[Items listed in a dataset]
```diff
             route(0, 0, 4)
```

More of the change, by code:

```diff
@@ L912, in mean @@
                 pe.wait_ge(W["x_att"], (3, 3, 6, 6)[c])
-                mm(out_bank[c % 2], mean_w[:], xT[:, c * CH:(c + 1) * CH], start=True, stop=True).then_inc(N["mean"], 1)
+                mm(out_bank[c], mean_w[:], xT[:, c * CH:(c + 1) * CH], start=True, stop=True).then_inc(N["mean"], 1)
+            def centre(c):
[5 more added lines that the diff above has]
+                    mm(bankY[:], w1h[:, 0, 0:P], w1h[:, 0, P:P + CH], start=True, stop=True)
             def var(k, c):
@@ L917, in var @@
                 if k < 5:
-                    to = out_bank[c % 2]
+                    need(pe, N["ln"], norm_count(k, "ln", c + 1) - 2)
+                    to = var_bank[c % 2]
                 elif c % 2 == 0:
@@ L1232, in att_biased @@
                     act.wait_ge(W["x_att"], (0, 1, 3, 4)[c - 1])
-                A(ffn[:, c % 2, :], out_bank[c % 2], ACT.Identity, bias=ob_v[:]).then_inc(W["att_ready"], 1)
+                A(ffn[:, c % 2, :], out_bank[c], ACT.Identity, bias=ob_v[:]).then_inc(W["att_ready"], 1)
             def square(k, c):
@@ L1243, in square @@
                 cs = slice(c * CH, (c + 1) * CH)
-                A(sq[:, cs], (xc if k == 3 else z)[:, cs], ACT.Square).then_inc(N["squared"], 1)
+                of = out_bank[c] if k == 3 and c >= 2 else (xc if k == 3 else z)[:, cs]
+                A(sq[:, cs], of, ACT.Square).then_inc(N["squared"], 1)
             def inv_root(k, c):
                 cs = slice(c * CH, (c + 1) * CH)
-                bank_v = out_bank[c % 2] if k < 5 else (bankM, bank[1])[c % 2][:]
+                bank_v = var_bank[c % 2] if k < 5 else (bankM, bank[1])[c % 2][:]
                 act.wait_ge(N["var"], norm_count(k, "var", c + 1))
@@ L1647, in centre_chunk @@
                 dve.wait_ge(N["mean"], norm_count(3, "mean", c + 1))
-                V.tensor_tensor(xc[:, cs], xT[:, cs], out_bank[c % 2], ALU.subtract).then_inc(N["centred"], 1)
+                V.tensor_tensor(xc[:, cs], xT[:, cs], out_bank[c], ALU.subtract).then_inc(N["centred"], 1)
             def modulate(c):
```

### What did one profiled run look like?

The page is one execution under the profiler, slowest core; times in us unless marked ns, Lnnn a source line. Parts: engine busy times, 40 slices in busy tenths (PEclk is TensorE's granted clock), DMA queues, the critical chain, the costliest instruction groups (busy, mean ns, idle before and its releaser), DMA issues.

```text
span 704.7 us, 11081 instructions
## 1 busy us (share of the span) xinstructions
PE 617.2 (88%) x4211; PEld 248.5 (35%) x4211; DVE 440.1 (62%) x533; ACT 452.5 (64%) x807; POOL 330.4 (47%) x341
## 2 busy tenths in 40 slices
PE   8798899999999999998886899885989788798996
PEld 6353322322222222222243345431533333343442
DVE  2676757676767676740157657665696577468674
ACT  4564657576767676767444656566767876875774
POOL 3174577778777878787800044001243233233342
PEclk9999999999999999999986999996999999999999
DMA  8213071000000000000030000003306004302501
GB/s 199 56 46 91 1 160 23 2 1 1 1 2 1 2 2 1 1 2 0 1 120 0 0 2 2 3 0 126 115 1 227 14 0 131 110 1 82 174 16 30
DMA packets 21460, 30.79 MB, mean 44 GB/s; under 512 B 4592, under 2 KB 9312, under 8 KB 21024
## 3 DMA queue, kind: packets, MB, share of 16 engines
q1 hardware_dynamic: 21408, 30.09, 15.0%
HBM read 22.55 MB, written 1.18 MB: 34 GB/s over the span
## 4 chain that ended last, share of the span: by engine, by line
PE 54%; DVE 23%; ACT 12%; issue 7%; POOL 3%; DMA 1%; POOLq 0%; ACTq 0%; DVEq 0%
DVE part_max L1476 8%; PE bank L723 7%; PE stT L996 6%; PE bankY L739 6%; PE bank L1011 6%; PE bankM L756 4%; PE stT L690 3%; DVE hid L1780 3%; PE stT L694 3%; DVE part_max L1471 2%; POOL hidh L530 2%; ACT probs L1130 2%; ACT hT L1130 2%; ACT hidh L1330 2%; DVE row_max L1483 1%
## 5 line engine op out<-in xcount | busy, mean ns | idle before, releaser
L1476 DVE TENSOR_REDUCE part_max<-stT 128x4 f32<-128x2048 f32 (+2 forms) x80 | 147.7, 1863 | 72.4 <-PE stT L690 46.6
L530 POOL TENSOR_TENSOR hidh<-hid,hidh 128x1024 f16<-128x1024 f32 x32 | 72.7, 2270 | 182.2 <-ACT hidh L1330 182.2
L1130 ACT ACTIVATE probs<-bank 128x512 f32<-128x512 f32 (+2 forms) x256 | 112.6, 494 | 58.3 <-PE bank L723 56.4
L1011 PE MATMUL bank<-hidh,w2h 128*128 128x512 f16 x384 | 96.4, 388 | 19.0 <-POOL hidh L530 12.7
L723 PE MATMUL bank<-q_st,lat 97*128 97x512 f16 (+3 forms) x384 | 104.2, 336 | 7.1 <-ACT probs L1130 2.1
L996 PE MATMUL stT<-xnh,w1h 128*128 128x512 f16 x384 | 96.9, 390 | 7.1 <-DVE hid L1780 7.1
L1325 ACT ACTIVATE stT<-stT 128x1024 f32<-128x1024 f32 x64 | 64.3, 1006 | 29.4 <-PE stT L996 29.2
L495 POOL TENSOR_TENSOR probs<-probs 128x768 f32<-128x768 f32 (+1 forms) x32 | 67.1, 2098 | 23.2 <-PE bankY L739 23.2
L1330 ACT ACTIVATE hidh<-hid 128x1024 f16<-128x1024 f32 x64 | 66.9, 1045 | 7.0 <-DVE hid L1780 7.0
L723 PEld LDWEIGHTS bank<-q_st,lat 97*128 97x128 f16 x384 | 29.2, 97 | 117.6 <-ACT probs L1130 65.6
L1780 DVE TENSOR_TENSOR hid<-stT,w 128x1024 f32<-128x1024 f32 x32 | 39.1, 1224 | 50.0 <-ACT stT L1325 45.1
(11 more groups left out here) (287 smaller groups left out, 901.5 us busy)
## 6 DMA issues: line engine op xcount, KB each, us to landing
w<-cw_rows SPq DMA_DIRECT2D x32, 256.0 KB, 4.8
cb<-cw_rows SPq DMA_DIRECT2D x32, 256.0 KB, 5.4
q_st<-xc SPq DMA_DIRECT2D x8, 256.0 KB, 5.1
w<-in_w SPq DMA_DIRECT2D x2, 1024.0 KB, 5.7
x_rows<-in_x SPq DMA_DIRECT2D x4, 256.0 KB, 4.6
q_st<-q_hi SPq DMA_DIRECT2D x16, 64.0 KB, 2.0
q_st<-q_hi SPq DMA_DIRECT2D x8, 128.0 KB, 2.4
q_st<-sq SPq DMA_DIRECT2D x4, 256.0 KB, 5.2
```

## [What to work on]
Reproduce all of the entries above verbatim.

## [Task output]
```diff
             route(0, 0, 4)
```

More of the change, by code:

```diff
@@ L912, in mean @@
                 pe.wait_ge(W["x_att"], (3, 3, 6, 6)[c])
-                mm(out_bank[c % 2], mean_w[:], xT[:, c * CH:(c + 1) * CH], start=True, stop=True).then_inc(N["mean"], 1)
+                mm(out_bank[c], mean_w[:], xT[:, c * CH:(c + 1) * CH], start=True, stop=True).then_inc(N["mean"], 1)
+            def centre(c):
[5 more added lines that the diff above has]
+                    mm(bankY[:], w1h[:, 0, 0:P], w1h[:, 0, P:P + CH], start=True, stop=True)
             def var(k, c):
@@ L917, in var @@
                 if k < 5:
-                    to = out_bank[c % 2]
+                    need(pe, N["ln"], norm_count(k, "ln", c + 1) - 2)
+                    to = var_bank[c % 2]
                 elif c % 2 == 0:
@@ L1232, in att_biased @@
                     act.wait_ge(W["x_att"], (0, 1, 3, 4)[c - 1])
-                A(ffn[:, c % 2, :], out_bank[c % 2], ACT.Identity, bias=ob_v[:]).then_inc(W["att_ready"], 1)
+                A(ffn[:, c % 2, :], out_bank[c], ACT.Identity, bias=ob_v[:]).then_inc(W["att_ready"], 1)
             def square(k, c):
@@ L1243, in square @@
                 cs = slice(c * CH, (c + 1) * CH)
-                A(sq[:, cs], (xc if k == 3 else z)[:, cs], ACT.Square).then_inc(N["squared"], 1)
+                of = out_bank[c] if k == 3 and c >= 2 else (xc if k == 3 else z)[:, cs]
+                A(sq[:, cs], of, ACT.Square).then_inc(N["squared"], 1)
             def inv_root(k, c):
                 cs = slice(c * CH, (c + 1) * CH)
-                bank_v = out_bank[c % 2] if k < 5 else (bankM, bank[1])[c % 2][:]
+                bank_v = var_bank[c % 2] if k < 5 else (bankM, bank[1])[c % 2][:]
                 act.wait_ge(N["var"], norm_count(k, "var", c + 1))
@@ L1647, in centre_chunk @@
                 dve.wait_ge(N["mean"], norm_count(3, "mean", c + 1))
-                V.tensor_tensor(xc[:, cs], xT[:, cs], out_bank[c % 2], ALU.subtract).then_inc(N["centred"], 1)
+                V.tensor_tensor(xc[:, cs], xT[:, cs], out_bank[c], ALU.subtract).then_inc(N["centred"], 1)
             def modulate(c):
```

### What did one profiled run look like?

The page is one execution under the profiler, slowest core; times in us unless marked ns, Lnnn a source line. Parts: engine busy times, 40 slices in busy tenths (PEclk is TensorE's granted clock), DMA queues, the critical chain, the costliest instruction groups (busy, mean ns, idle before and its releaser), DMA issues.

```text
span 704.7 us, 11081 instructions
## 1 busy us (share of the span) xinstructions
PE 617.2 (88%) x4211; PEld 248.5 (35%) x4211; DVE 440.1 (62%) x533; ACT 452.5 (64%) x807; POOL 330.4 (47%) x341
## 2 busy tenths in 40 slices
PE   8798899999999999998886899885989788798996
PEld 6353322322222222222243345431533333343442
DVE  2676757676767676740157657665696577468674
ACT  4564657576767676767444656566767876875774
POOL 3174577778777878787800044001243233233342
PEclk9999999999999999999986999996999999999999
DMA  8213071000000000000030000003306004302501
GB/s 199 56 46 91 1 160 23 2 1 1 1 2 1 2 2 1 1 2 0 1 120 0 0 2 2 3 0 126 115 1 227 14 0 131 110 1 82 174 16 30
DMA packets 21460, 30.79 MB, mean 44 GB/s; under 512 B 4592, under 2 KB 9312, under 8 KB 21024
## 3 DMA queue, kind: packets, MB, share of 16 engines
q1 hardware_dynamic: 21408, 30.09, 15.0%
HBM read 22.55 MB, written 1.18 MB: 34 GB/s over the span
## 4 chain that ended last, share of the span: by engine, by line
PE 54%; DVE 23%; ACT 12%; issue 7%; POOL 3%; DMA 1%; POOLq 0%; ACTq 0%; DVEq 0%
DVE part_max L1476 8%; PE bank L723 7%; PE stT L996 6%; PE bankY L739 6%; PE bank L1011 6%; PE bankM L756 4%; PE stT L690 3%; DVE hid L1780 3%; PE stT L694 3%; DVE part_max L1471 2%; POOL hidh L530 2%; ACT probs L1130 2%; ACT hT L1130 2%; ACT hidh L1330 2%; DVE row_max L1483 1%
## 5 line engine op out<-in xcount | busy, mean ns | idle before, releaser
L1476 DVE TENSOR_REDUCE part_max<-stT 128x4 f32<-128x2048 f32 (+2 forms) x80 | 147.7, 1863 | 72.4 <-PE stT L690 46.6
L530 POOL TENSOR_TENSOR hidh<-hid,hidh 128x1024 f16<-128x1024 f32 x32 | 72.7, 2270 | 182.2 <-ACT hidh L1330 182.2
L1130 ACT ACTIVATE probs<-bank 128x512 f32<-128x512 f32 (+2 forms) x256 | 112.6, 494 | 58.3 <-PE bank L723 56.4
L1011 PE MATMUL bank<-hidh,w2h 128*128 128x512 f16 x384 | 96.4, 388 | 19.0 <-POOL hidh L530 12.7
L723 PE MATMUL bank<-q_st,lat 97*128 97x512 f16 (+3 forms) x384 | 104.2, 336 | 7.1 <-ACT probs L1130 2.1
L996 PE MATMUL stT<-xnh,w1h 128*128 128x512 f16 x384 | 96.9, 390 | 7.1 <-DVE hid L1780 7.1
L1325 ACT ACTIVATE stT<-stT 128x1024 f32<-128x1024 f32 x64 | 64.3, 1006 | 29.4 <-PE stT L996 29.2
L495 POOL TENSOR_TENSOR probs<-probs 128x768 f32<-128x768 f32 (+1 forms) x32 | 67.1, 2098 | 23.2 <-PE bankY L739 23.2
L1330 ACT ACTIVATE hidh<-hid 128x1024 f16<-128x1024 f32 x64 | 66.9, 1045 | 7.0 <-DVE hid L1780 7.0
L723 PEld LDWEIGHTS bank<-q_st,lat 97*128 97x128 f16 x384 | 29.2, 97 | 117.6 <-ACT probs L1130 65.6
L1780 DVE TENSOR_TENSOR hid<-stT,w 128x1024 f32<-128x1024 f32 x32 | 39.1, 1224 | 50.0 <-ACT stT L1325 45.1
(11 more groups left out here) (287 smaller groups left out, 901.5 us busy)
## 6 DMA issues: line engine op xcount, KB each, us to landing
w<-cw_rows SPq DMA_DIRECT2D x32, 256.0 KB, 4.8
cb<-cw_rows SPq DMA_DIRECT2D x32, 256.0 KB, 5.4
q_st<-xc SPq DMA_DIRECT2D x8, 256.0 KB, 5.1
w<-in_w SPq DMA_DIRECT2D x2, 1024.0 KB, 5.7
x_rows<-in_x SPq DMA_DIRECT2D x4, 256.0 KB, 4.6
q_st<-q_hi SPq DMA_DIRECT2D x16, 64.0 KB, 2.0
q_st<-q_hi SPq DMA_DIRECT2D x8, 128.0 KB, 2.4
q_st<-sq SPq DMA_DIRECT2D x4, 256.0 KB, 5.2
```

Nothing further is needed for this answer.